After 30 minutes of entertaining myself with heating pads on my uncooperative veins, it was finally my turn. The lab is set up in a circle with full view of everyone getting their blood drawn. While contemplating the reasoning for this, I was directed to take the one and only chair in the middle of the awkward circle. I guess she hadn’t picked up on what a baby I am and how this might not be the best idea to have all eyes on me.
Even though the lab tech was amazing, I still found myself fighting the usual tears as I prepared to leave. It’s my moment of feeling sorry for myself, sad I have to walk through this. I’m sure it’s just my way of releasing all the emotions of getting through another doctor visit and hoping everything is fine.
Rounding the corner to the waiting room, I saw a family friend. It was great to see her and she quickly caught me up on the details of the last few months of her life. Cancer had been found in her spinal fluid and now she was undergoing harsh treatments of radiation and chemo in hopes of prolonging her life.
As crazy as it sounds, she looked wonderful! Even in the midst of describing horrific details, she was absolutely radiating with positivity. She laughed often, joyfully declaring how God is in control no matter the interruption to how she thought her life would unfold this year.
I was convicted to say the least.
I KNOW I’ve grown in my faith, but my friend challenged me to take it to the next level with God. Just that week I had been describing a woe-is-me, negative person to a friend and used the phrase, “She’s like Eeyore on steroids.” I now felt like the phrase could accurately describe me and how I’ve been viewing God’s ability to work in certain areas of my life, mainly having to do with my kids. I’VE been the Eyeore-on-steroids person who only sees the impossible obstacles we are facing and not the God-who-can-move-mountains-Heavenly-Father who is more than able to meet all our needs, big and small!

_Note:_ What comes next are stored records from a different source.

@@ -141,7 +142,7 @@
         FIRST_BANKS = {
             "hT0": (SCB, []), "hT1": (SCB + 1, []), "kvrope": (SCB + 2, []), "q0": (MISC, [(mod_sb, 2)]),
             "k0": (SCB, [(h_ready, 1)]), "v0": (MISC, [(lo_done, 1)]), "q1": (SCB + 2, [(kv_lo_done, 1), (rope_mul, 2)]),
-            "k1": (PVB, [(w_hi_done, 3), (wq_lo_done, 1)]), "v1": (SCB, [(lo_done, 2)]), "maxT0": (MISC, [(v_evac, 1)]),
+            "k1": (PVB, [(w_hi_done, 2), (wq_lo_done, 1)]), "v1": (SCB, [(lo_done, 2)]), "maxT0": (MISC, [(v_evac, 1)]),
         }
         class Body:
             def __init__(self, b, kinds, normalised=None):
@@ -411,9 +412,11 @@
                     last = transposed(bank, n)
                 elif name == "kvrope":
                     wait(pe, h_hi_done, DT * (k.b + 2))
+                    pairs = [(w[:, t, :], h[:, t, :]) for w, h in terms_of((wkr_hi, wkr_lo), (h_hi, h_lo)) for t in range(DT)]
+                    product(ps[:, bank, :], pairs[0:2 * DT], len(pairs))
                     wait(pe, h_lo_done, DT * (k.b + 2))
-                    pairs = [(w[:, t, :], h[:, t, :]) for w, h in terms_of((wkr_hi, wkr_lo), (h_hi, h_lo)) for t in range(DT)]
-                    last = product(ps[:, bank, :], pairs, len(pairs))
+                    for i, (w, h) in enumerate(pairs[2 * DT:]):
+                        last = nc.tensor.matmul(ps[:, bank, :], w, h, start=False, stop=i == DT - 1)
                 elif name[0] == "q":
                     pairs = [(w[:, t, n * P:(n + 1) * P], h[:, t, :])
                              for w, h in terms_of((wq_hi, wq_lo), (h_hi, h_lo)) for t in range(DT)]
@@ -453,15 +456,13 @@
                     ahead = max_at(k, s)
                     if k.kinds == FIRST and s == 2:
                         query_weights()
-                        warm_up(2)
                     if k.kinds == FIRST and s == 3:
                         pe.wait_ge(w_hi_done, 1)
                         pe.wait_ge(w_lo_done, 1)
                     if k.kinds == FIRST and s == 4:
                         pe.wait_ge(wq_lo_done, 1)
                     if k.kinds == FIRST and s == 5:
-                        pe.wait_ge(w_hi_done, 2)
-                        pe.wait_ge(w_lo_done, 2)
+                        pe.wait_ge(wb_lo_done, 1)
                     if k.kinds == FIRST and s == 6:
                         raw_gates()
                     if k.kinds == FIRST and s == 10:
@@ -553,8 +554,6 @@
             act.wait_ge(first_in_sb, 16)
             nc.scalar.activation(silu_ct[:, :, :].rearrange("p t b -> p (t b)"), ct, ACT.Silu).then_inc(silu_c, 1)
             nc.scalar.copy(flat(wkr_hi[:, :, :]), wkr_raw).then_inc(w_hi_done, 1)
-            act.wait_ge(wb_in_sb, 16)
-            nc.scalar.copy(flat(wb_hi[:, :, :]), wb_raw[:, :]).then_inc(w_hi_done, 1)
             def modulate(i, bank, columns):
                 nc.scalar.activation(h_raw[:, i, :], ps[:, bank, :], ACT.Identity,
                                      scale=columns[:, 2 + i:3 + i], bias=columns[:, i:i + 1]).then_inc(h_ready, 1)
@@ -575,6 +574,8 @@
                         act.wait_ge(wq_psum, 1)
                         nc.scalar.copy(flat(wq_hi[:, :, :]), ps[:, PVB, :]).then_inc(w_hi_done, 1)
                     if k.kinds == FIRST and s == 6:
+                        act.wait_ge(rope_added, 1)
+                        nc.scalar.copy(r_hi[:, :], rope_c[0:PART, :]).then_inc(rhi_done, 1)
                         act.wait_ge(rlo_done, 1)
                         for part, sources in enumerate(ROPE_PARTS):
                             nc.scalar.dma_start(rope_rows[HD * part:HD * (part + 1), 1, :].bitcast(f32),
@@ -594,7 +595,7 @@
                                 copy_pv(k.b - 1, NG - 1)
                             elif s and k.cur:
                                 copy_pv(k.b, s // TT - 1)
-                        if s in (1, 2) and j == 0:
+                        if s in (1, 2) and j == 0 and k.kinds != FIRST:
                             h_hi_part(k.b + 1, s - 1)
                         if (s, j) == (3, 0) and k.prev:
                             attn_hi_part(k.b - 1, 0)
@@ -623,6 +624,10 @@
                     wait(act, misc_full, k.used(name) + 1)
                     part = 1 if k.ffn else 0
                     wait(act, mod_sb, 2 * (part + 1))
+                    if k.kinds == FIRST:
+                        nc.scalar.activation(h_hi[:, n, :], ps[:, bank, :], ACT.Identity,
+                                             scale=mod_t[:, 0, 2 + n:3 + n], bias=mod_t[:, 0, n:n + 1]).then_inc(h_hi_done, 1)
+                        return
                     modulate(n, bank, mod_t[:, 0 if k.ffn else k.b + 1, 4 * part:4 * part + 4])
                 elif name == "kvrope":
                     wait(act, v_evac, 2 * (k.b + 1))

I’ve been reading Priscilla Shirer’s book God Is Able, and the description on the back starts with, “Nothing is impossible with God. Nothing.” She explores Ephesians 3:20-21, building her case that God is always up to great things.
This is my summary/narrative of the verses based on her book:
Ephesians 3:20-21. “Now (our current reality and God’s present ability) to Him (eyes on Jesus!) who is able to do (for YOU) exceeding abundantly beyond (Lord, please do this or something better) all that we ask or think (He’s got it totally covered) according to the power that works within us, (flip the switch— depend heavily and consistently on the Spirit of God— make room for HIS ability) to HIM be the glory in the church and in Christ Jesus to all generations forever and ever. AMEN!
I began journaling prayers for my three kids; what am I believing God for in their lives? On Cory’s page (which happens to be the longest right now…TEENAGERS!!) I wrote a specific prayer for his grade in summer school math. This is actually a HUGE concern in that he missed passing the second semester by one point. ONE POINT!! High school math is HARD and it has been challenging for little mister. Under my journaled prayer, I wrote…
God Is Able!
The class is now halfway done and Cory has a 95!
GOD IS ABLE!!
It might be a small example to you, but to me… it’s miraculous! AND… as I sat down to blog, I literally could have written about each one of my kids. God has answered a specific prayer I had for each one of them THIS WEEK!
So… rather than being an Eeyore in the circumstances of life, I am looking for God in everything and believing He Is Able!
In the words of the rumbly tumbly theologian Winnie the Pooh:
“Yesterday is a history, tomorrow is a mystery, but today is a gift. That’s why we call it the present.”
I’d love to hear from you and how God is working in your present situations. After all, “A friend is someone who helps you up when you’re down, and if they can’t, they lay down beside you and listen.” (Pooh)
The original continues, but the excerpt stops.